Ressalto, primeiramente, que não se questiona a legalidade do afastamento preventivo da magistrada. O presente procedimento cinge-se a pleitear um controle de legalidade acerca da sindicância realizada para apurar fatos relacionados à conduta da magistrada requerente, sem a participação desta ou de defensor.

De início, importante esclarecer a ordem em que se deram os fatos sob exame.

Em 4/2/2009, o ilustre Corregedor-Geral da Justiça do Estado de Mato Grosso do Sul, mediante a Portaria nº 001/2009, instaurou sindicância - ora impugnada - em face da Requerente "para apuração de seu envolvimento e eventual associação com Luiz Eduardo Auricchio Bottura para obtenção de vantagens ilícitas por meio do ajuizamento de ações judiciais".

Na mesma data, o aludido Corregedor-Geral propôs ao Órgão Especial do TJ/MS o afastamento da Requerente do cargo de magistrada, visando a possibilitar "trabalho investigativo sem pressões ou interferências". Esse pedido foi autuado no TJ/MS como Pedido de Providências nº 066.152.0009/2009.

Em 11/2/2009, o Órgão especial do TJ/MS determinou o afastamento da Requerida das "funções jurisdicionais [...], pelo prazo de 30 dias" (fls. 55-59 do PP 066.152.0009/2009).

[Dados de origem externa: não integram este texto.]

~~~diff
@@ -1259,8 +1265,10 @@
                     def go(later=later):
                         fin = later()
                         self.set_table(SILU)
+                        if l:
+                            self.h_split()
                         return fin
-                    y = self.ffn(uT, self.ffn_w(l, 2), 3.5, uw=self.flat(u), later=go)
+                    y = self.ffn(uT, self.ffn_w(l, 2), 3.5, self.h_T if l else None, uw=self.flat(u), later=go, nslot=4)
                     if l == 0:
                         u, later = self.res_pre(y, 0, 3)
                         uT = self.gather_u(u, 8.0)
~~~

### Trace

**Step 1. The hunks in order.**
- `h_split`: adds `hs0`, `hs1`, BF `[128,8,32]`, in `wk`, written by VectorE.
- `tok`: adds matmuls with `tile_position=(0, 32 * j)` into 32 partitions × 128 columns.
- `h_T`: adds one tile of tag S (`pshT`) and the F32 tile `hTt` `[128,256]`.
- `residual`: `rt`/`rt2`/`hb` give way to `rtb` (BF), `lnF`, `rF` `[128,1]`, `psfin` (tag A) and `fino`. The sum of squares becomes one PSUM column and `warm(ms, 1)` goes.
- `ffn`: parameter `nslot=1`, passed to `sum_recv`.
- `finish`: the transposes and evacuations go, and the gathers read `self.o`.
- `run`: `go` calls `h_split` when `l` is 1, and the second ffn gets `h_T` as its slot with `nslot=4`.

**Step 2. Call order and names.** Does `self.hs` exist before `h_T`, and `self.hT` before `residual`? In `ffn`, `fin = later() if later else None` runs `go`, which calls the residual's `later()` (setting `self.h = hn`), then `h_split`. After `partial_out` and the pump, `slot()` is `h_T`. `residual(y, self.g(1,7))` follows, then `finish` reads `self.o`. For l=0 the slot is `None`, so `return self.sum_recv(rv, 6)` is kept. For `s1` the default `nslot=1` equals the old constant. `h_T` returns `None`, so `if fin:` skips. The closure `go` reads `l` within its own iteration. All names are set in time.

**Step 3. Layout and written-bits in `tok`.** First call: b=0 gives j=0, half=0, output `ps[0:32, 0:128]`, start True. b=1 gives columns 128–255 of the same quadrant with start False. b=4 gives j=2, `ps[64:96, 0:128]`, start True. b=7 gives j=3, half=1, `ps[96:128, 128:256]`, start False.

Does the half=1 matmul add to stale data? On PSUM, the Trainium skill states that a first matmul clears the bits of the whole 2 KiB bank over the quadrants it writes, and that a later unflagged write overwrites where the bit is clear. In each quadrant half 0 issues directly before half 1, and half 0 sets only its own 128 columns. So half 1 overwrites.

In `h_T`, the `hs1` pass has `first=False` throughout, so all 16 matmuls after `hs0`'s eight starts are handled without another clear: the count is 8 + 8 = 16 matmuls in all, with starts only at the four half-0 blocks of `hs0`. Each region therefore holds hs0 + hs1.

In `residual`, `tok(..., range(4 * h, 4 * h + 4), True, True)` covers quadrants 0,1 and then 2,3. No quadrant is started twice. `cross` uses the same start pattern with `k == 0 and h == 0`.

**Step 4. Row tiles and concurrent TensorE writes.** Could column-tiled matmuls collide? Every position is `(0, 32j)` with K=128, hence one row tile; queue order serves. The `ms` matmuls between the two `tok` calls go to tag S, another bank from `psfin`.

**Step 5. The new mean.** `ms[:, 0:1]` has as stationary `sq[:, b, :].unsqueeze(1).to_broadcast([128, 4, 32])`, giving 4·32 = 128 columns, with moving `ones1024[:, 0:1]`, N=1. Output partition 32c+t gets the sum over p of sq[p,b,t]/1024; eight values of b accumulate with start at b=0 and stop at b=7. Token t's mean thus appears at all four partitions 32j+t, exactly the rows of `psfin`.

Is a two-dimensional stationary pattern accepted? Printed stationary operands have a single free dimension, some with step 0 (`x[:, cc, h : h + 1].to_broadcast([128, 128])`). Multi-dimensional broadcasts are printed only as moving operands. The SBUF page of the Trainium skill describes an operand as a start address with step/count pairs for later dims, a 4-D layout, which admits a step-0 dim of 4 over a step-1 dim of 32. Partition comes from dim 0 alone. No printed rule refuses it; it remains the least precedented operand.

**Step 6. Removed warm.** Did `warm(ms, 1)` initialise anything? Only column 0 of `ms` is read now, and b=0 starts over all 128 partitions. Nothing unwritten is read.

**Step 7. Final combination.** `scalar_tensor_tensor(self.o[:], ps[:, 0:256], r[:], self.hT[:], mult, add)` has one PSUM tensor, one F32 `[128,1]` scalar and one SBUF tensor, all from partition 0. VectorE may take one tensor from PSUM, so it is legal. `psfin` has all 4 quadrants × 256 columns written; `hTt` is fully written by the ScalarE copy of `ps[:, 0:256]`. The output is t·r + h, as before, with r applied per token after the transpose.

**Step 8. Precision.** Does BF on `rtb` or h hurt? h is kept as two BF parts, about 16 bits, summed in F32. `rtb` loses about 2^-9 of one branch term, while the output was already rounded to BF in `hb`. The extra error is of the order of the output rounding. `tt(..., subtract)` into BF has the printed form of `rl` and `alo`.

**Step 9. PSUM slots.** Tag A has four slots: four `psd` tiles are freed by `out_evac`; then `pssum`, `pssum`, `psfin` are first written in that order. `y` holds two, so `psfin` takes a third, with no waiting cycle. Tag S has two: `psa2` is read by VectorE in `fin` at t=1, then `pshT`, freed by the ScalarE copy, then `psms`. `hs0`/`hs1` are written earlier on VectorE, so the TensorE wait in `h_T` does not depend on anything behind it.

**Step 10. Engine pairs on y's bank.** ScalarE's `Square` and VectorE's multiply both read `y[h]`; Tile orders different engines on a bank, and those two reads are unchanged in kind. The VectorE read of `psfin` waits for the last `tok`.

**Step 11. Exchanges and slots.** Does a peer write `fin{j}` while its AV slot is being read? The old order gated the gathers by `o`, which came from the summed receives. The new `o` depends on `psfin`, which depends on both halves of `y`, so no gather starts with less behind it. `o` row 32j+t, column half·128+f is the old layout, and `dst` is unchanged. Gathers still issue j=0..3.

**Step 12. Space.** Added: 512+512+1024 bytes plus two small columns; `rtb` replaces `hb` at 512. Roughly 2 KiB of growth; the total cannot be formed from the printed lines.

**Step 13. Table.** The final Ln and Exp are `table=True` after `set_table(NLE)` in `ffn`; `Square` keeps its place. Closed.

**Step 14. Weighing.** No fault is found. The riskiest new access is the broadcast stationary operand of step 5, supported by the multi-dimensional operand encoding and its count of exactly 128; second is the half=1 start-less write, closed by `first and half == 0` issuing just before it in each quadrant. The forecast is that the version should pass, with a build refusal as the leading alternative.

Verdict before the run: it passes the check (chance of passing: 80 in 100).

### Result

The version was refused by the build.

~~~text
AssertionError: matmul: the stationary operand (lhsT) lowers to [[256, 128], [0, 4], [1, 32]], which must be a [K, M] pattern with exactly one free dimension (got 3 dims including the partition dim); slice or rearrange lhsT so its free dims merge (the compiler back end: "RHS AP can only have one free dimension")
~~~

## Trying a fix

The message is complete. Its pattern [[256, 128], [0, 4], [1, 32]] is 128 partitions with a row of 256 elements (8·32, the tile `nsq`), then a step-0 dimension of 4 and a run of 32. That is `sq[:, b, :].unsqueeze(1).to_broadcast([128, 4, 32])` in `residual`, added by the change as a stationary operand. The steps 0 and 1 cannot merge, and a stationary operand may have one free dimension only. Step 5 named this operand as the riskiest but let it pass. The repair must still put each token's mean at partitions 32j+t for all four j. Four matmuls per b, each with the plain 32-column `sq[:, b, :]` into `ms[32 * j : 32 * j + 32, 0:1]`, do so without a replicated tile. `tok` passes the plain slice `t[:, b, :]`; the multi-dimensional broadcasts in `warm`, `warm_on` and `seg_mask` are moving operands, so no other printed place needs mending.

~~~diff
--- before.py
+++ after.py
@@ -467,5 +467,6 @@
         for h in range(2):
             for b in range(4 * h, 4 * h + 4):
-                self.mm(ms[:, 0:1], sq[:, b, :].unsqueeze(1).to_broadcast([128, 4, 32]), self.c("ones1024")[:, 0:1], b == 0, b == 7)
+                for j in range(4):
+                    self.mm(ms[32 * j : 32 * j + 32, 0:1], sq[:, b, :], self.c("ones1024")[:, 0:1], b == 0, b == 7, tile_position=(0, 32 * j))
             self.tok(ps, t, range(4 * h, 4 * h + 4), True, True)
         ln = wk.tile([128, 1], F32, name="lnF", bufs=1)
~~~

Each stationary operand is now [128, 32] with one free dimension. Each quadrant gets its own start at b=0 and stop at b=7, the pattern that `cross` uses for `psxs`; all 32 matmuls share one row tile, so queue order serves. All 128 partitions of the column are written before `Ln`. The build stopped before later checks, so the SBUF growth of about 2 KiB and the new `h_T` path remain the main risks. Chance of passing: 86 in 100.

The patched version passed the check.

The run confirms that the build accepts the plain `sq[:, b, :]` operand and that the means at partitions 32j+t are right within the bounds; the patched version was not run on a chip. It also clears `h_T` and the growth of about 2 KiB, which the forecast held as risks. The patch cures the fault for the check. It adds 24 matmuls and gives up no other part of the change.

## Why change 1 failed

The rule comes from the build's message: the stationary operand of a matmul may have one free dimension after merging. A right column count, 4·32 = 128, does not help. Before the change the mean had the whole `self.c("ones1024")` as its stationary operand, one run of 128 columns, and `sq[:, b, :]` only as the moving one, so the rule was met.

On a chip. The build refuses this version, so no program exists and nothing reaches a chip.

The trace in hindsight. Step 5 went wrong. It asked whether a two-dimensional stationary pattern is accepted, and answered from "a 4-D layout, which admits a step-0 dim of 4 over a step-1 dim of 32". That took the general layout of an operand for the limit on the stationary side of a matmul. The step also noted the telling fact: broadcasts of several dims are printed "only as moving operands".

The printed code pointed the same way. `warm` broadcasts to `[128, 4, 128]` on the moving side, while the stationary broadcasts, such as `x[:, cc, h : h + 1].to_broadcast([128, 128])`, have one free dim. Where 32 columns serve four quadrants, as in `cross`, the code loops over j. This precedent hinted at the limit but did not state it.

Em 16/2/2009, o Corregedor-Geral propôs a instauração de Processo Administrativo Disciplinar (PAD) e novo requerimento de afastamento da magistrada, autuados como Pedido de Providências nº 066.152.0012/2009. Esclareceu que, no decorrer das atividades de investigação - na sindicância -, "apurou-se que a magistrada teria violado deveres atinentes ao cargo, com proceder incompatível com o bom desempenho das atividades do Poder Judiciário, deixando de residir na Comarca de Anaurilândia, da qual é juíza titular, inclusive faltando ao expediente forense e afastando-se do exercício de suas funções sem qualquer autorização do Tribunal de Justiça" (fls. 2-4 do respectivo PP).

Antes de deliberar acerca da instauração de PAD, em 20/2/2009 o ínclito Presidente do TJ/MS determinou a notificação da ora Requerente para apresentar defesa prévia, nos termos do art. 7º, § 1º, da Resolução CNJ nº 30/2007 (fl. 2 do PP 066.152.0012/2009). A Requerente foi cientificada desse despacho em 26/2/2009 (fl. 22), apresentando defesa prévia em 12/3/2009 (fls. 55-73). Em 8/4/2009, o Tribunal Pleno do TJ/MS deliberou, à unanimidade, pela "instauração do processo administrativo disciplinar contra a magistrada e [...] acolheu o pedido do seu afastamento por 90 (noventa) dias, prorrogáveis" por igual período (fls. 169-176).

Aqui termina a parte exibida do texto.